Thai Officials hope for a tougher Burma stance,not cosy arrangements
Source : The Nation
MAE SAI- - As the country's new leadership settles into power, a growing number of Thai Army and government officials are concerned that any cosy arrangements between leading members of the Thaksin government and the Burmese generals will come at the expense of national security.
Since the clashes between Thai and Burmese troops just over a week ago, the Thai Army, working in tandem with the Foreign Ministry, has won praise from the public for its prompt action, including the closing of the Mae Sai-Tachilek border crossing amid a heavy build-up of Burmese troops along the northern border. Many said the officials were able to act swiftly because there were no politicians around as the country was going through a change of government.
As mortar shells were exchanged across the border, the Third Army commander, Maj-General Wattanachai Chaimuangwong, dropped an even bigger bombshell, accusing Burmese army officers of receiving kickbacks from drug dealers responsible for flooding Thailand and the world with millions of methamphetamine tablets and tonnes of heroin.

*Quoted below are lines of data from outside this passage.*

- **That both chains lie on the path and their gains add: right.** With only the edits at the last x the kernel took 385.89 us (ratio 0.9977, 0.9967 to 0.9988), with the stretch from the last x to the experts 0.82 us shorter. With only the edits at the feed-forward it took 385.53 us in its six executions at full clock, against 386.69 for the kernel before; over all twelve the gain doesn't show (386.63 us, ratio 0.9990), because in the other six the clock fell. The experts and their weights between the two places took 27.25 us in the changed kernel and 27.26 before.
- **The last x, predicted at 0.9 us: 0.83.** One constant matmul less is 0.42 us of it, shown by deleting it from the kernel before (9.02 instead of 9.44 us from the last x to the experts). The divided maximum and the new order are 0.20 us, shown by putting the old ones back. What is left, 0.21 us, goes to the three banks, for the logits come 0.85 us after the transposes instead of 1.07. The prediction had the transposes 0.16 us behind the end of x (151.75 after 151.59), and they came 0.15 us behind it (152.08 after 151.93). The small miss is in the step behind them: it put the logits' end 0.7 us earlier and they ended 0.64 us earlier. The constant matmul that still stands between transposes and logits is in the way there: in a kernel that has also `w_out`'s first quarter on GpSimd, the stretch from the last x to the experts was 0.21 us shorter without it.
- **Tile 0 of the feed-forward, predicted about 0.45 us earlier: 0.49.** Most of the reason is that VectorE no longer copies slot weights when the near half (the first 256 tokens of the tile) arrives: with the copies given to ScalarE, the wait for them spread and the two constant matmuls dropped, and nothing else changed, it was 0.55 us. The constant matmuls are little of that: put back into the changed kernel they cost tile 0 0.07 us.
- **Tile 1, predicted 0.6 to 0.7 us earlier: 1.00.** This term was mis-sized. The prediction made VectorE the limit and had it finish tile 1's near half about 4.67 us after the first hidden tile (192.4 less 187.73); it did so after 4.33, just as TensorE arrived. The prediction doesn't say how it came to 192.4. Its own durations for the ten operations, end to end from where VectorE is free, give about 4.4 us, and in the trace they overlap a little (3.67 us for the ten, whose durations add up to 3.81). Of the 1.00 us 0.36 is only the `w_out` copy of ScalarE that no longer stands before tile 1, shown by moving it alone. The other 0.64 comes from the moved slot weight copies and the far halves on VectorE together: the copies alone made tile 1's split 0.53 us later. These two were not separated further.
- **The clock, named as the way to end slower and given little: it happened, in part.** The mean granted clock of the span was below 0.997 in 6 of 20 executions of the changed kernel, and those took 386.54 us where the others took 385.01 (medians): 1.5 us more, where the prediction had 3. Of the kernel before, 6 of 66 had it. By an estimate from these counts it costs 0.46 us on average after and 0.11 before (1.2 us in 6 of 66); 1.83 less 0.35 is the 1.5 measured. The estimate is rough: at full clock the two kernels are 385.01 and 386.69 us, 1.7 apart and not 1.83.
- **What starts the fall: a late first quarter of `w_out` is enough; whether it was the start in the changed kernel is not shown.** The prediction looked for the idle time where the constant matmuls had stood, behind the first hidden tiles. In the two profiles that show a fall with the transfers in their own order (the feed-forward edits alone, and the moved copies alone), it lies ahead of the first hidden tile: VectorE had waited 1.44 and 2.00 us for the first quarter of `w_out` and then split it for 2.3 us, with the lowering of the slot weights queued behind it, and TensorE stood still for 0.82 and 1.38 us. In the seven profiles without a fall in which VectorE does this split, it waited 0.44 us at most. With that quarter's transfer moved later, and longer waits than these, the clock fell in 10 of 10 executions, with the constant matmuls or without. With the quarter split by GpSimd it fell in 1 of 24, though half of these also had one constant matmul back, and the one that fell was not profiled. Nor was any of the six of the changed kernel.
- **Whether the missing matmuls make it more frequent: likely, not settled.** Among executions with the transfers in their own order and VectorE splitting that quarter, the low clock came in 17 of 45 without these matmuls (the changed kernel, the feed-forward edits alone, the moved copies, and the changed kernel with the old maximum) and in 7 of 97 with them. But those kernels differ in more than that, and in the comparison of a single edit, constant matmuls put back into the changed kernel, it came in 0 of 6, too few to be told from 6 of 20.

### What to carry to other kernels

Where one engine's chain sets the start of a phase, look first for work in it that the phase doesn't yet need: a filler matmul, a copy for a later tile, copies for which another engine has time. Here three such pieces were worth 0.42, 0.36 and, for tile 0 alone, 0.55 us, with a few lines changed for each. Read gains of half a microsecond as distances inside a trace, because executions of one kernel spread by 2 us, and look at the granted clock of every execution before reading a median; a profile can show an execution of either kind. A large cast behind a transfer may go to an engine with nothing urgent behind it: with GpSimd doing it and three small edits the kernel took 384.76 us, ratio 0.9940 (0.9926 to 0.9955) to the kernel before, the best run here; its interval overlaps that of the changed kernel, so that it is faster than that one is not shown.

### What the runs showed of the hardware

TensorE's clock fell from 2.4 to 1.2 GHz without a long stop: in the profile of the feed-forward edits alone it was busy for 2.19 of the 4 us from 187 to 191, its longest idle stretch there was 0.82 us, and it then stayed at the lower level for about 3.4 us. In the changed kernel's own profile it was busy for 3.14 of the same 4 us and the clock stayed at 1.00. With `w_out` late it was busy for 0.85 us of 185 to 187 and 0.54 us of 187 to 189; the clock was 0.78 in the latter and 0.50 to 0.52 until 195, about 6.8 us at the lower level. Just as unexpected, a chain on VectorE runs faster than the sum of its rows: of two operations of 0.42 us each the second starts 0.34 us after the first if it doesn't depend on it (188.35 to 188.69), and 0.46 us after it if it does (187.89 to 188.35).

A Pandora's Box has been opened indeed, and it will be a very long time before the bitterness subsides, especially at the local level between the Third Army and Burma's Triangle Command.
For the time being, Thai officials say, Thaksin cannot afford to let his guard down and go soft on Rangoon over drugs and security, two issues that go hand in hand in the trouble-plagued neighbouring country.
The Burmese government has for the past decade allowed the United Wa State Army (UWSA) to expand its stronghold in Panghsang on the Chinese border to areas adjacent to Thailand's Chiang Mai and Chiang Rai without opposition.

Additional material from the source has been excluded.